Although schools have been deemed responsible for intervening in bullying, the problem has grown from a problem between kids into a problem between parents and teachers. Parents now hold teachers responsible for stopping bullying, and when the teachers can’t, parents blame them. Teachers in turn blame parents for raising problem kids. Never before has so much tension existed between parents and children as today, thanks to school anti-bullying laws.
Parents have been inculcated with the unrealistic expectations that teachers can protect their children from all negative social behavior, even though many parents can’t get their own children to peacefully coexist at home.
In order to reduce bullying, parents and teachers first need to stop blaming each other. Blame promotes hostility. Partnering with parents is more productive. When parents accuse you of failing to stop bullying, tell them sincerely that you have been trying. Let them know you were given a lesson explaining why “anti-bullying” policies don’t work well, and that you don’t even know how to get your kids at home to stop picking on each other. The parent will recognize they’re in the same boat. Then say you’ve been learning a different approach.
To partner with parents and enlist their support, present them with your common goals for their children.
- To develop resilience to adversity.
- To not get overly upset by words and actions that don’t cause objective damage.
- To learn to take personal responsibility for their feelings and problems and avoid blaming others.
- To accept themselves the way they are, with all their so-called “faults” or “imperfections.”
- To develop self-confidence and esteem.
- To learn to handle problems independently.
No rational parent will disagree with these goals. It should become obvious that you can’t achieve these goals by trying to protect children from each other and solving their interpersonal problems for them. Then you can explore how you can achieve them.
For example, if parents demand that you intervene whenever their child is spoken to poorly, you can explain how that response is counterproductive to the goals and causes hostilities to intensify. Instead, you choose to achieve the goals by teaching their child/children the skills for handling social aggression on their own. The parents will be grateful to you because you will actually be responding to their children according to theirgoals.
It may be possible that the parent is nevertheless upset with you because they insist that it’s your responsibility solve their child’s problem. No matter how angry the parent may be, stay calm and treat them like a friend. Let them know you understand why they are upset and you wish that fighting their child’s battle for them would work, but it won’t. Assure the parent that you want desperately to help their child thrive socially, emotionally and academically, and that you want to teach their child do it on their own. If you remain respectful towards the parents, they will calm down and pay attention.

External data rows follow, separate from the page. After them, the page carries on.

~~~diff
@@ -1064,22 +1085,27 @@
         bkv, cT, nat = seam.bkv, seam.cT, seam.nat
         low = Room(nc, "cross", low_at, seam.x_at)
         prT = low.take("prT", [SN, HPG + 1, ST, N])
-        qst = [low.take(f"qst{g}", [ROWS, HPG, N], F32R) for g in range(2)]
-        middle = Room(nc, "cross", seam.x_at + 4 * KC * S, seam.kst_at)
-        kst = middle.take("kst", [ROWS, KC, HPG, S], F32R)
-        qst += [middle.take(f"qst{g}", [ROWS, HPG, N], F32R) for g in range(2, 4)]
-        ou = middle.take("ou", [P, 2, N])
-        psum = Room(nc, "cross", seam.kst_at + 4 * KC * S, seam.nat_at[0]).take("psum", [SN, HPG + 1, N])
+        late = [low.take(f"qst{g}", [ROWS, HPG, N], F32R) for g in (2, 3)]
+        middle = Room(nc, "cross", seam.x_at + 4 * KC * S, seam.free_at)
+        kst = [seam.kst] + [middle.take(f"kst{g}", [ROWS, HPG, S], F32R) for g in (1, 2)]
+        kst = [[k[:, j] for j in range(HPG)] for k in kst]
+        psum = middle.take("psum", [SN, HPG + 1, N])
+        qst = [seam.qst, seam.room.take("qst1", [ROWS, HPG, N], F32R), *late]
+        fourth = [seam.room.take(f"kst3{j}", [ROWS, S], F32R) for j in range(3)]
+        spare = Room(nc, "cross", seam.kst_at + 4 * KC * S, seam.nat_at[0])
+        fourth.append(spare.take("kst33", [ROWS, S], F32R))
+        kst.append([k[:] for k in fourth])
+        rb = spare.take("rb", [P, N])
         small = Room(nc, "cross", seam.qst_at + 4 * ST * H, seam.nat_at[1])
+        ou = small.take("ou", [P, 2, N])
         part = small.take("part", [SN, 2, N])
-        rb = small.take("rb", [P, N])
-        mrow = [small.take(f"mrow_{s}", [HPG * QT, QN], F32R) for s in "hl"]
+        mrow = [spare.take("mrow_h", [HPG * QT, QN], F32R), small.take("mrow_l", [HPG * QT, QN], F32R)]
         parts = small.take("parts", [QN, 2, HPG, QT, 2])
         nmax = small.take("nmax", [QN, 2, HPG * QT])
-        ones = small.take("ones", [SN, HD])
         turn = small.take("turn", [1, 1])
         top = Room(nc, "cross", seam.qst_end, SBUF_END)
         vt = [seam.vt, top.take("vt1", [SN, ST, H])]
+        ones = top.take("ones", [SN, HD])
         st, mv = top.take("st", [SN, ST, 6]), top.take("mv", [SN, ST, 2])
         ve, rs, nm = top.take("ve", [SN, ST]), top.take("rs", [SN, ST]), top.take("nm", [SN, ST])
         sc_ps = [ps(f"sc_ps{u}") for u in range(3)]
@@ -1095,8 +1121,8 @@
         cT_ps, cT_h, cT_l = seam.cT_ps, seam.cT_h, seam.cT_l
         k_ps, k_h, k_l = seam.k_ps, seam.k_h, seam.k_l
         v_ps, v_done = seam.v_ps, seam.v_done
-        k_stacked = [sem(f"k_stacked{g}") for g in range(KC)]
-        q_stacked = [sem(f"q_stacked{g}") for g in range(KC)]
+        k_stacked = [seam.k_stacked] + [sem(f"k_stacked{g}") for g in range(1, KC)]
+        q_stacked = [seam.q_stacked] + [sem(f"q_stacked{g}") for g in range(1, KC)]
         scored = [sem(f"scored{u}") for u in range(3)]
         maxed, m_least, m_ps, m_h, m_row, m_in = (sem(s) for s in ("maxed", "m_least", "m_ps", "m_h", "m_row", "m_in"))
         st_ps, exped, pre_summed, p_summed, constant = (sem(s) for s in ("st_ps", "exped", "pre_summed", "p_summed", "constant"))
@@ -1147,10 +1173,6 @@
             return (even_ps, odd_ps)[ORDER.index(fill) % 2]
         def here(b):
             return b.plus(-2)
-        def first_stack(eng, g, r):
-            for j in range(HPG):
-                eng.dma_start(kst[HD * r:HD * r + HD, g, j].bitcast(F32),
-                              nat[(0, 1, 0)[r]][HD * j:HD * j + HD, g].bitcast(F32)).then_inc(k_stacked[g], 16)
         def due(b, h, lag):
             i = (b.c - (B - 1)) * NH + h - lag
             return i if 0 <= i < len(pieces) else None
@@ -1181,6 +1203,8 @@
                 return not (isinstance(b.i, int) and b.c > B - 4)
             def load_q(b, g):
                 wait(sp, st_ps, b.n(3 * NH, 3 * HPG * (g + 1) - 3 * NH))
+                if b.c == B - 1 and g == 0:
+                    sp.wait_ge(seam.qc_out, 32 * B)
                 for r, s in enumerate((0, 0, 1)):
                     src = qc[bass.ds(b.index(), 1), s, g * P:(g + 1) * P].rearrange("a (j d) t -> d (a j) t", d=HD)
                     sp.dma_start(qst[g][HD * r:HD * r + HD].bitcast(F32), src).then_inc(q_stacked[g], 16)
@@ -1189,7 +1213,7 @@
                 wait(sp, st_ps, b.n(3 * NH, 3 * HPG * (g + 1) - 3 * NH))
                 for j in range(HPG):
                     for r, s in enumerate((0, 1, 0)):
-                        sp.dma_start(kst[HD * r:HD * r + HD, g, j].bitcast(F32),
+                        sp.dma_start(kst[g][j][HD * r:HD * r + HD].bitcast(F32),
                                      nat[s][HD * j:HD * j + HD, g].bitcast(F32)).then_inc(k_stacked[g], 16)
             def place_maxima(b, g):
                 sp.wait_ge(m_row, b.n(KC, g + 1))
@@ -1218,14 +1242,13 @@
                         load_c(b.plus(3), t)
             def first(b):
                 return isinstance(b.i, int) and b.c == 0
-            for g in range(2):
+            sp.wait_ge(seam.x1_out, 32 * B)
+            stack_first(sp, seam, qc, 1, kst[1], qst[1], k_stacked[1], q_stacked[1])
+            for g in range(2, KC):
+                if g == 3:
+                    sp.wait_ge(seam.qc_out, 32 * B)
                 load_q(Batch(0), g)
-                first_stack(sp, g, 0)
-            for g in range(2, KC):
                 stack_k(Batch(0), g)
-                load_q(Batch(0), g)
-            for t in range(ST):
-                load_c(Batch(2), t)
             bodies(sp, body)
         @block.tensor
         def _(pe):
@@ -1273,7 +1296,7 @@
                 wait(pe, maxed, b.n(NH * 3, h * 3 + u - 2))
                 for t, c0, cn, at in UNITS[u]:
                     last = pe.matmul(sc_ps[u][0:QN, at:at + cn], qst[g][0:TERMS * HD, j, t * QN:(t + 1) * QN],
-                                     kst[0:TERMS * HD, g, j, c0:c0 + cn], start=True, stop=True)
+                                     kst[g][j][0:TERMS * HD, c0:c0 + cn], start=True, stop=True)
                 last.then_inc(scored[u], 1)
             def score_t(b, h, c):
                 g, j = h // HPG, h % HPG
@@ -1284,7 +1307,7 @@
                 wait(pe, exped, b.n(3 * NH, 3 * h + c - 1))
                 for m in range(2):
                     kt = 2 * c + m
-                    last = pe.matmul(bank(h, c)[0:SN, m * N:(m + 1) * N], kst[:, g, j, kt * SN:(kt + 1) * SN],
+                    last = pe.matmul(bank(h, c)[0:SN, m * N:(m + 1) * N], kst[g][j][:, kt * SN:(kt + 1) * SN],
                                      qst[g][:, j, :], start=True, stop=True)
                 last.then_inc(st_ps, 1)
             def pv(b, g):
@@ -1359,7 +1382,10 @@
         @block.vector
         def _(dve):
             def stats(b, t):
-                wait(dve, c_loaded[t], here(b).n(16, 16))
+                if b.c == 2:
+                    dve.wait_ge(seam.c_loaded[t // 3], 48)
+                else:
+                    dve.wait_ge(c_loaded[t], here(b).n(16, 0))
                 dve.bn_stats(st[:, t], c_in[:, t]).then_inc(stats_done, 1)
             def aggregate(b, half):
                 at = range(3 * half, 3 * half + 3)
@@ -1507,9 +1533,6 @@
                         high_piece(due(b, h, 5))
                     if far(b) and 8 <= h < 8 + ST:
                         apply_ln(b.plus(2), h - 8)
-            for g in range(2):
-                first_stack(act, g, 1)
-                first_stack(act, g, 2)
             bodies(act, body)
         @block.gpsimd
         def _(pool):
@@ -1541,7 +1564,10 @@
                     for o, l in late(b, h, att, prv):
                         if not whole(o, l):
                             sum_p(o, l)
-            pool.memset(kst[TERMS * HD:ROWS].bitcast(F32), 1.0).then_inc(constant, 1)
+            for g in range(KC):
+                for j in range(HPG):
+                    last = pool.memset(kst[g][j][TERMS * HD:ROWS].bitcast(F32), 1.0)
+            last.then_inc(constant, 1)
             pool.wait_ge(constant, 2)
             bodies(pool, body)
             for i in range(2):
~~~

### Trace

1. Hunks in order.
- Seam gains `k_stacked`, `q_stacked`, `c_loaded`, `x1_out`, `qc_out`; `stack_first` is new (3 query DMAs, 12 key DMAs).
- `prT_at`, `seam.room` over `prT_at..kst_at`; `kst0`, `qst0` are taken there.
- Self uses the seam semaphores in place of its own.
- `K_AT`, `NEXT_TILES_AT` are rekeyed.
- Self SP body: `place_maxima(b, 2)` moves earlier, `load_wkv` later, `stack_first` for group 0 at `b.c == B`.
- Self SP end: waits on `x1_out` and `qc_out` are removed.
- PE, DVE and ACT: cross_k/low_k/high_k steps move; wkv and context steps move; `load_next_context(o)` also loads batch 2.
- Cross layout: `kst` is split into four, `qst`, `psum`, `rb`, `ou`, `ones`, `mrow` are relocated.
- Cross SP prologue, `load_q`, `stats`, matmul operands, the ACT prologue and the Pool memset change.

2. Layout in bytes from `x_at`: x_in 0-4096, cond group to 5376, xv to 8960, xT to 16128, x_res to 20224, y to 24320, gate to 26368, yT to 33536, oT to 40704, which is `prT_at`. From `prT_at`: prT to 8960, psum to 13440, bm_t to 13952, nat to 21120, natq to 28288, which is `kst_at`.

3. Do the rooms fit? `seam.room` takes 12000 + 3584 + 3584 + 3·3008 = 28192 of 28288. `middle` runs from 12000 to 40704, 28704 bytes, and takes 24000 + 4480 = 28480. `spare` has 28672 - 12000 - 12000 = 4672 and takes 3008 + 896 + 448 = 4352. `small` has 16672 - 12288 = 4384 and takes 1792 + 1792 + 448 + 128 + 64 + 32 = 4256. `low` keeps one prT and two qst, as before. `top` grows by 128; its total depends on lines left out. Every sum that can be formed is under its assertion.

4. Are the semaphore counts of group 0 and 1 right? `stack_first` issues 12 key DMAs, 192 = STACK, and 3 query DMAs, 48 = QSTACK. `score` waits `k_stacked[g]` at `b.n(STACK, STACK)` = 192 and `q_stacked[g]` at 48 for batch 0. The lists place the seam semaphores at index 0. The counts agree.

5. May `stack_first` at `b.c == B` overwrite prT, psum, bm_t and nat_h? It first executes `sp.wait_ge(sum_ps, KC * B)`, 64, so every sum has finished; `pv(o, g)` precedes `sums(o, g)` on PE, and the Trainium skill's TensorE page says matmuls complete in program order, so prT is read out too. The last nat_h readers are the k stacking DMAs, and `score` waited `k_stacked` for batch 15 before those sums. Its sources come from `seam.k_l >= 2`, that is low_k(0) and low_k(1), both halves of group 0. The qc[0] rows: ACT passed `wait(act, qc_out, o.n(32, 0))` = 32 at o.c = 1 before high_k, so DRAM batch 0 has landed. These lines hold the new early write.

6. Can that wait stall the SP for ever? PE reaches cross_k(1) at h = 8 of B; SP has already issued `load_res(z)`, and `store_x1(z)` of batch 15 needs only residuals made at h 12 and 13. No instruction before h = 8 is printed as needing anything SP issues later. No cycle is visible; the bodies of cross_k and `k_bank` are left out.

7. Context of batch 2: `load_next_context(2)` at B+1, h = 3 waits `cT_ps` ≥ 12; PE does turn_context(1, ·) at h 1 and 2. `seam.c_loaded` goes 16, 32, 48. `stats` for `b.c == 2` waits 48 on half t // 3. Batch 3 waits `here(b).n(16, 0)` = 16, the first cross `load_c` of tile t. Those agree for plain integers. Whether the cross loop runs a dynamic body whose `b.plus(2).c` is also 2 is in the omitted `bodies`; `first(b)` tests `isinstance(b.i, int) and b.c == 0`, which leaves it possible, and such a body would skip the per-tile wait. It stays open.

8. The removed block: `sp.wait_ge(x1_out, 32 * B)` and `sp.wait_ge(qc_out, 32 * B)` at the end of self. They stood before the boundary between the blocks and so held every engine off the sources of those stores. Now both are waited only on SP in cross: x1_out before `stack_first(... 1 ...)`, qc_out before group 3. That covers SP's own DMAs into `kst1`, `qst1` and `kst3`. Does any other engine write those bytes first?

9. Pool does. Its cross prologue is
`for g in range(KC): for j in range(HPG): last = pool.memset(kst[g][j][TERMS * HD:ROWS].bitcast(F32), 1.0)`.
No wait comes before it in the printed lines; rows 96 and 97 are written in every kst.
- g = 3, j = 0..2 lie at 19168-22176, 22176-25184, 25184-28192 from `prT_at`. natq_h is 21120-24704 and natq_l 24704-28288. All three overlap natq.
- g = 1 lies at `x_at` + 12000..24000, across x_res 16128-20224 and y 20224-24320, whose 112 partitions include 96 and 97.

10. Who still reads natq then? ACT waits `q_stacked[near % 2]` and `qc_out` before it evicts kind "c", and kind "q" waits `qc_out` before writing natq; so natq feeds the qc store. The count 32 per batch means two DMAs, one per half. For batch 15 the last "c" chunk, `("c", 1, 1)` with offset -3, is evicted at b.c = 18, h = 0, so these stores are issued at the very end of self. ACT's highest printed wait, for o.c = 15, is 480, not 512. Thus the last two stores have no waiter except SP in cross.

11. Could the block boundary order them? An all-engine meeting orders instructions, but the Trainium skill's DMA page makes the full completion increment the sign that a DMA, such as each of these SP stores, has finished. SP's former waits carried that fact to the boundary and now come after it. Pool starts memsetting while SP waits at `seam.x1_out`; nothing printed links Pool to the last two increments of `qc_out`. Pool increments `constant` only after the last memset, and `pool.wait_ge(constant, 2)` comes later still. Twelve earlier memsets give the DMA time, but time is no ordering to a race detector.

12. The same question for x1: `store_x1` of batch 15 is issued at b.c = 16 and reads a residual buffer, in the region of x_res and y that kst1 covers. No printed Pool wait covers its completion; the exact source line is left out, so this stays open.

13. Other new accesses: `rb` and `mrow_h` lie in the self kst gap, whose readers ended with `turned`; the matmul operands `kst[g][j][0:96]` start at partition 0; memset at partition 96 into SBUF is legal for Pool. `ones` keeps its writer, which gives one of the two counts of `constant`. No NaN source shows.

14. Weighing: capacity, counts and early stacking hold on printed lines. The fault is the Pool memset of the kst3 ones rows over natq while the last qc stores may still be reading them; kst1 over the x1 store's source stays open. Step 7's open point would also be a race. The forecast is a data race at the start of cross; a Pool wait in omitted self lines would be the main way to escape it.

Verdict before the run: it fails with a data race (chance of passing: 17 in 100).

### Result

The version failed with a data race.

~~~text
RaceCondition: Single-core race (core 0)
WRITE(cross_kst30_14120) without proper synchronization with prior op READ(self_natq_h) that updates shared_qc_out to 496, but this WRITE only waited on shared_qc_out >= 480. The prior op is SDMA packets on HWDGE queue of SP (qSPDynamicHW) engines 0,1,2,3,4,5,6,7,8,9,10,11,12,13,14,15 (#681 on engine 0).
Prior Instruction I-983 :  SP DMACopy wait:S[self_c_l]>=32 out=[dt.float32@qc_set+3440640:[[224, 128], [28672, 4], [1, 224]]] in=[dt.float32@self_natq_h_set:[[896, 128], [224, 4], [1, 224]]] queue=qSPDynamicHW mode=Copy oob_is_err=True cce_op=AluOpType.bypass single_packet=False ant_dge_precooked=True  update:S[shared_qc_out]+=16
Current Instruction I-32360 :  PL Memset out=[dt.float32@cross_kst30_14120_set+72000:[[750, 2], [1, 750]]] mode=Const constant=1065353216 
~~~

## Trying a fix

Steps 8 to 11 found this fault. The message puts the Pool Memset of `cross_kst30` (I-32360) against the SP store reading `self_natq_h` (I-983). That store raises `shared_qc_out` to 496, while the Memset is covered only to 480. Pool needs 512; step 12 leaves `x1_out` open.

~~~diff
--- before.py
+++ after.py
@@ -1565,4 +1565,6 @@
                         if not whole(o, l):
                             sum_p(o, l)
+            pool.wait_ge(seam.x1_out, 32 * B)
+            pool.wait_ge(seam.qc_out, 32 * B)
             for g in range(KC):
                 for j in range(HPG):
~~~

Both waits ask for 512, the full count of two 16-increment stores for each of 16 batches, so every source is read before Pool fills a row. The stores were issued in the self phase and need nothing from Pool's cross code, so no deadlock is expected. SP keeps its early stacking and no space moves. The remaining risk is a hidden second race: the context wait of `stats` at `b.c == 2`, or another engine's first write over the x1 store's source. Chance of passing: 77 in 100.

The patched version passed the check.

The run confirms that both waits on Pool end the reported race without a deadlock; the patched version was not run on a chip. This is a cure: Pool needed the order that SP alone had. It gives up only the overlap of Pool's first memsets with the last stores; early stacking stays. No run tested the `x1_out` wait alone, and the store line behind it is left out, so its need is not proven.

Present the parents with the goals, and when they accept them, let them know you use a system for achieving them, and if they have any suggestions you would love to hear them.
If you find that what you’re doing is working with the students, you can suggest to the parents that they may want to try the same approach with their children at home. After all, the problem of hostility among kids is far more common at home than in school. If both parents and teachers take the same approach in school and at home, developing their children’s resilience and social skills will be much easier.